Oft stehen oder standen die Betroffenen (viele Akademiker) im beruflichen Leben
in verantwortlicher Position, müssen strukturiert und organisiert arbeiten.
Im Privaten ist die Desorganisation ihr größtes Problem, ausgelöst durch ein
inneres Gefühlschaos und ungelöste Konflikte. Da Verlassenheitspanik und
Trennungsängste eine große Rolle spielen, können Probleme mit dem Horten und
Nicht-Wegwerfen hinzukommen. Messies sind ängstlich und unsicher, es können
zusätzlich Depressionen, Alkoholprobleme, Kaufsucht, Arbeitssucht oder
Ess-Störungen auftreten. Unserer Erfahrung nach handelt es sich bei den
Ursachen um Bindungsstörungen (Messies sind unsicher-vermeidend
gebunden), zu denen im Laufe der Zeit Traumata (u.a. sexueller oder
emotionaler Missbrauch, Überforderung, Vernachlässigung, Ungeliebtsein, nicht
einfühlsame Eltern mit erzieherischer Härte, das Gefühl, nicht angenommen zu
sein) hinzukommen.
Messie – ein Mensch, dessen Alltag von innerem Chaos bestimmt wird.
Manchmal zeigt sich das innere Chaos auch äußerlich in Form von Unordnung,
Durcheinander und Desorganisation.
Betroffene leiden darunter, dass ihre Gedanken immer wieder um die Bewältigung
der einfachsten täglich anfallenden Aufgaben kreisen und sie erleben oft eine
Hoffnungslosigkeit, dieses Problem jemals in den Griff zu bekommen.
Ein Messie empfindet sein Leben als zerrissen, chaotisch, widersprüchlich und in
hohem Maße frustrierend. Große Scham verhindert notwendige soziale
Kontakte und Messies leiden unter der damit verbundenen Ausweglosigkeit. Sie
machen sich für etwas verantwortlich, worüber sie nur wenig Kontrolle haben.

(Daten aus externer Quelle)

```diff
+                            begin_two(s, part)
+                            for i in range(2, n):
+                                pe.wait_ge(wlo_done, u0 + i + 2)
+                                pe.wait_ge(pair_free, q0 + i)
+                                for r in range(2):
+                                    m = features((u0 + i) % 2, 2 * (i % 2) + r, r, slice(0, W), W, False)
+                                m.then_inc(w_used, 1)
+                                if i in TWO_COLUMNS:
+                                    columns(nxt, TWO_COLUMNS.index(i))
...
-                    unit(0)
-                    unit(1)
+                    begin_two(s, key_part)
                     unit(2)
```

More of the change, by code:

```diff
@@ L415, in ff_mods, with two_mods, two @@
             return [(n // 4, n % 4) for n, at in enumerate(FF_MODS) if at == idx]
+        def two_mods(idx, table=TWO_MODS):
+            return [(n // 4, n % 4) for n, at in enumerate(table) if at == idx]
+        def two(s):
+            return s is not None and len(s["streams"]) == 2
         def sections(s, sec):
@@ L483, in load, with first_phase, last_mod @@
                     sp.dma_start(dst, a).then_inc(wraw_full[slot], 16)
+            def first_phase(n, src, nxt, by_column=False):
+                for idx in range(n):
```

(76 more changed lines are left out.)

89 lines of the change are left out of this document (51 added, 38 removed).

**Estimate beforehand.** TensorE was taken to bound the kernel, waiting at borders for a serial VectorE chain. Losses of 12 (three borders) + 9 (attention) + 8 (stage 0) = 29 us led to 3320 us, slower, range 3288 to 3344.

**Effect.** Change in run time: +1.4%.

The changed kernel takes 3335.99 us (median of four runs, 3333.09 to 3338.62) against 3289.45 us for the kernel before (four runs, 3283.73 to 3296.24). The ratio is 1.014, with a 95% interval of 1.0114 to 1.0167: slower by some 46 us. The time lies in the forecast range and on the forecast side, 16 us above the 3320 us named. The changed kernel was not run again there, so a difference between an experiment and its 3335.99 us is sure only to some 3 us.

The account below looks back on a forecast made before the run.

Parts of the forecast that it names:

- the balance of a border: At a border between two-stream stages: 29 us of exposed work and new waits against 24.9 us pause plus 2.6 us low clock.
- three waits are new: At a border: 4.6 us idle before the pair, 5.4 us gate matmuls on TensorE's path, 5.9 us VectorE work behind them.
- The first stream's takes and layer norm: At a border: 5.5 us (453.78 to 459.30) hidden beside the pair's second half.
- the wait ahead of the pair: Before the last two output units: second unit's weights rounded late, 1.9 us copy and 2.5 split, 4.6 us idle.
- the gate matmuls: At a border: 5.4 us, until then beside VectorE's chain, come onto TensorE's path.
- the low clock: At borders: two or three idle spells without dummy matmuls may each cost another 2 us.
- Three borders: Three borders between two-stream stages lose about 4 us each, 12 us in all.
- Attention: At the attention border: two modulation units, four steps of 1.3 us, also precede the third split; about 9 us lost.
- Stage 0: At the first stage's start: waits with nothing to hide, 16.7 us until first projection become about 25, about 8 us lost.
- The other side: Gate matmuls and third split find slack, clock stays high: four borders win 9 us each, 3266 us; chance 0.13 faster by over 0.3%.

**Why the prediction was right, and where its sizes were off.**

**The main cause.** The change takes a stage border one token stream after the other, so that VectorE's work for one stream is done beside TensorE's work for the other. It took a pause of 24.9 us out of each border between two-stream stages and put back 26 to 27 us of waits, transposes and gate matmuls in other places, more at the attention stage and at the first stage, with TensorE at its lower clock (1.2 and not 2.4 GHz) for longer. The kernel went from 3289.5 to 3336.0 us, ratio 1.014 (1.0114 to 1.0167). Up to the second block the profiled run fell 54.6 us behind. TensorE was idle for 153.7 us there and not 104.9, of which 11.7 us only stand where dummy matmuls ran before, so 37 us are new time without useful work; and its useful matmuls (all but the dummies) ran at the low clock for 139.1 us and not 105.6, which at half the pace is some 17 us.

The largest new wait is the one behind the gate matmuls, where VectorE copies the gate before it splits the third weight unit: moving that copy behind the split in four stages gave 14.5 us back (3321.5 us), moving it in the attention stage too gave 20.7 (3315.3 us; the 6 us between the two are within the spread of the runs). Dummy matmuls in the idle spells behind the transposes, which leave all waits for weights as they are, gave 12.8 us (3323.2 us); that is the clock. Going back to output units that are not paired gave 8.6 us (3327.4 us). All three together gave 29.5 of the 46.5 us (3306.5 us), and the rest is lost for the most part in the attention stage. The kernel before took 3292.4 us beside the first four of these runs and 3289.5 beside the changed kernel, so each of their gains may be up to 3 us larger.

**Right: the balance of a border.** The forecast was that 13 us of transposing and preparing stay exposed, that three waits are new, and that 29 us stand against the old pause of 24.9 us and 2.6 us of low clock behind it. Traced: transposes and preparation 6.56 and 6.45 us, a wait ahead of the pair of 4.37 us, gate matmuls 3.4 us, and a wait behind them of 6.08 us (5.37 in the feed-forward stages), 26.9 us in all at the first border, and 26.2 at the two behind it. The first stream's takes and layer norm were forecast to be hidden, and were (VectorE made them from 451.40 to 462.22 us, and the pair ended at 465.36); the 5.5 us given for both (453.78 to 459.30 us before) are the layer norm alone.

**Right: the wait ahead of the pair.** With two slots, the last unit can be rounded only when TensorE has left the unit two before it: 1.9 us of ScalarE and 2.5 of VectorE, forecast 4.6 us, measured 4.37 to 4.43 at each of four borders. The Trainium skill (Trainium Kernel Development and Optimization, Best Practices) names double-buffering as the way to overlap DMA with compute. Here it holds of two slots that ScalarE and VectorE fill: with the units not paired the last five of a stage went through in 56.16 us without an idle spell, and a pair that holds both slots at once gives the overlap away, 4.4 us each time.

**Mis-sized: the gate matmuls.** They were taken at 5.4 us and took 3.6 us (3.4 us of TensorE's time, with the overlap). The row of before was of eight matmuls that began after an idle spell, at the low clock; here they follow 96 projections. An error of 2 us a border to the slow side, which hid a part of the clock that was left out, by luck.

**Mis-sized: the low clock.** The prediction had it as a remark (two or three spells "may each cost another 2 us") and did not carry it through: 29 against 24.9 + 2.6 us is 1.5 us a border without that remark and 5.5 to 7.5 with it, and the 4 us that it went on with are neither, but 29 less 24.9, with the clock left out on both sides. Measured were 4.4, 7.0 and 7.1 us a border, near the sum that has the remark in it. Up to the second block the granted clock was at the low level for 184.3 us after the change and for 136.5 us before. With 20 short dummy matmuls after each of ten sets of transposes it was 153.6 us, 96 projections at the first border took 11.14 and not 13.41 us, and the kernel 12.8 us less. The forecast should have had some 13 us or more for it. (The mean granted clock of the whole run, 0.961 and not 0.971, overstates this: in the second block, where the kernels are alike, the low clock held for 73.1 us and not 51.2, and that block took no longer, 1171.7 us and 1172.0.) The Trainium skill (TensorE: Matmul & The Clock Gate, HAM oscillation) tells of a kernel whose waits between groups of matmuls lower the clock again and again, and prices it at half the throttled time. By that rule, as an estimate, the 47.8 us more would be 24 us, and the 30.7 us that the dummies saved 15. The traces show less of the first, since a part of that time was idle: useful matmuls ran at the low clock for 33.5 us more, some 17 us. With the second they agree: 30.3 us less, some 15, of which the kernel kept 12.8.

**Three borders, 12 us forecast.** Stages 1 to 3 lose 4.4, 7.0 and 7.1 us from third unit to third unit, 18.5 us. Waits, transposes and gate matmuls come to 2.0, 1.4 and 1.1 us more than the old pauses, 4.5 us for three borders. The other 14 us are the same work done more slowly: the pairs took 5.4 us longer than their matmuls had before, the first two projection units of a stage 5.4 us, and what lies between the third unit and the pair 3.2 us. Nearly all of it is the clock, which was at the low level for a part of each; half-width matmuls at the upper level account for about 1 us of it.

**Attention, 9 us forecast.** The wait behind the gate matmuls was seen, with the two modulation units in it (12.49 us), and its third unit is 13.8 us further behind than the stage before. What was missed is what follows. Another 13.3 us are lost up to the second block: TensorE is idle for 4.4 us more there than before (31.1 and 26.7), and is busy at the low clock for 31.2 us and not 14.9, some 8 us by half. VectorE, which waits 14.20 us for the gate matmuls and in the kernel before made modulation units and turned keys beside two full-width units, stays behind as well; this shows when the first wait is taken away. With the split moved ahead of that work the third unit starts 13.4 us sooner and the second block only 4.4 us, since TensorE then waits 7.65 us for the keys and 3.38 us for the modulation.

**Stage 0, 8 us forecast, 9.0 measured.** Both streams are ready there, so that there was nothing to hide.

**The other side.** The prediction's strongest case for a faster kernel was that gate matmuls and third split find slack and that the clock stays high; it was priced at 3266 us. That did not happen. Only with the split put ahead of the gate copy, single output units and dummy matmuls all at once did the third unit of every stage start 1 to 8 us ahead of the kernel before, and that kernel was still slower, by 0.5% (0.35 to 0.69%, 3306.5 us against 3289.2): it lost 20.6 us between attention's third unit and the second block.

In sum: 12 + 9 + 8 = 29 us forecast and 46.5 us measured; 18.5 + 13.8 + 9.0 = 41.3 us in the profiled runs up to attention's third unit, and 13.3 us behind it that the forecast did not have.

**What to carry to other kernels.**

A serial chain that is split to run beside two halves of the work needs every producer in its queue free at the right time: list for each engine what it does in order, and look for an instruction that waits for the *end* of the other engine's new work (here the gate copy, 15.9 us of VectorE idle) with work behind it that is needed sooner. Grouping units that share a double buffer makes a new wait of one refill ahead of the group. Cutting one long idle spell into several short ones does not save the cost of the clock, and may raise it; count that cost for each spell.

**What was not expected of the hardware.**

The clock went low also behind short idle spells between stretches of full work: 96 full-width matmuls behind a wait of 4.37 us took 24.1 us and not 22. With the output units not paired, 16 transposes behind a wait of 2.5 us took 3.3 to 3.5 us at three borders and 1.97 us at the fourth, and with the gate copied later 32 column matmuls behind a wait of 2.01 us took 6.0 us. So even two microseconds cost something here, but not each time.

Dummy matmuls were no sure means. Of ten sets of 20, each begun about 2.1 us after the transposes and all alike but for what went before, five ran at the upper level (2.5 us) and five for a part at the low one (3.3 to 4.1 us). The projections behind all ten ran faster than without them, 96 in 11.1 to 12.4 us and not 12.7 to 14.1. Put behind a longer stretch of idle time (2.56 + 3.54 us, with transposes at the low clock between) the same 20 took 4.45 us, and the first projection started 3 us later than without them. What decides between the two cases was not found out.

Messies fühlen sich zunehmend überfordert, sind oft reizbar und haben
Schwierigkeiten, sich zu entspannen. Sie leiden unter Konzentrationsstörungen,
haben Denkblockaden und Depressionen sowie Ängste. Sie fühlen sich
physisch und psychisch erschöpft, grübeln viel, haben Selbstzweifel und
sind unsicher.
Messies erleben ihr Selbstwertgefühl als geteilt:
Im Privaten erleben Messies ein Gefühl der Minderwertigkeit. Im Beruf
haben sie ein gutes Pseudo-Selbstwertgefühl. Als Lehrer, Erzieher,
Apotheker, Diplom-Ingenieure, Zahnärzte, Ärzte, Psychologen, Politiker, Manager,
Künstler, u.v.m. sind sie oft perfekter als andere. Sie interessieren sich für
alles Neue.
Oft versuchen Messies, sich extrem anzupassen oder sind überaktiv. Gleichwohl
sind sie energie- und hoffnungslos und leiden an ihrer Lustlosigkeit
und Arbeitsunlust. Messies haben keine eigene Identität und sind
dementsprechend fremdbestimmt.
Messies verurteilen nicht nur ihr Verhalten, sondern sich als Mensch. Sie
haben große Schwierigkeiten, Entscheidungen zu treffen und somit Prioritäten zu
setzen. Messies sind immer auf der Suche nach dem perfekten System.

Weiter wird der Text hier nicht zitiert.